Saturday, 25 October 2008

To BPEL or not to BPEL

In Why BPEL is not the holy grail for BPM, Pierre Vigneras thoroughly covers the issues of using BPEL as the implementation layer of a business process solution. From the article conclusions ...
  • Therefore, we consider BPMN notation as the only currently viable solution for Business Analysts
  • Transformation from BPMN to (readable) BPEL is quite hard to implement, and produces --- when correct --- hardly readable code.
  • Therefore, we may wonder why BPMN is transformed to BPEL since there
    exist a graph-based standard that maps directly BPMN constructs ---
    namely XPDL v2.0
  • Of course, one may claim that XPDL 2.0 lacks some execution specifications that makes him (sic) unsuitable for direct execution.

Although I am generally a fan of Intalio, Pierre provides a good example of the problems they get when BPMN is used as though it is a convenient graphical expression for BPEL. In particular, a real business analyst can express the process in valid BPMN which is then transformed by Intalio into BPEL which bears little relation to the designer's intention. Worse, the Intalio developers have removed valid BPMN constructs from the business analyst, probably because they do not readily fit with the BPEL implementation. To add insult to injury, there is a general impression that if your valid BPMN does not work, you must have designed your process against some mystic best practice rather than expressed real business events and activities.

I am less concerned about the round-trip issue.

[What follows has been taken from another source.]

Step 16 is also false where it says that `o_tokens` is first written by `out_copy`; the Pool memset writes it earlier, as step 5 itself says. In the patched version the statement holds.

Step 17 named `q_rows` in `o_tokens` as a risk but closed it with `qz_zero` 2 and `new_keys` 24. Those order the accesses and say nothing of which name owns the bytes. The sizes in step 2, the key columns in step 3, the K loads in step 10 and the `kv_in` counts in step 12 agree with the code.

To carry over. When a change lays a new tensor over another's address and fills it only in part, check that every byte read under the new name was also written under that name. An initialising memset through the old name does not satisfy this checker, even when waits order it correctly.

If the BPMN is transformed by a product into an execution language which then remains untouched by human developer hand why we should care about the readability of that executable code? The answer is that the maturity of product development in BPM does not give users much faith that the generated code will do what we expect.

If we concentrate on developing BPMN into the way of real business analysts express the business processes and assume an automatic transform into a executable, the choice of implementation paths is only of concern to product developers. Out in the real world we can judge their products by the ease with which we can describe the processes that we find (as-is) and design (to-be).

5 comments:

Antoine Toulmé said...

Dave, what exactly did we get wrong regarding the BPMN valid constructs ?

I agree regarding the BPEL readability. This is not an issue as this not something our users face.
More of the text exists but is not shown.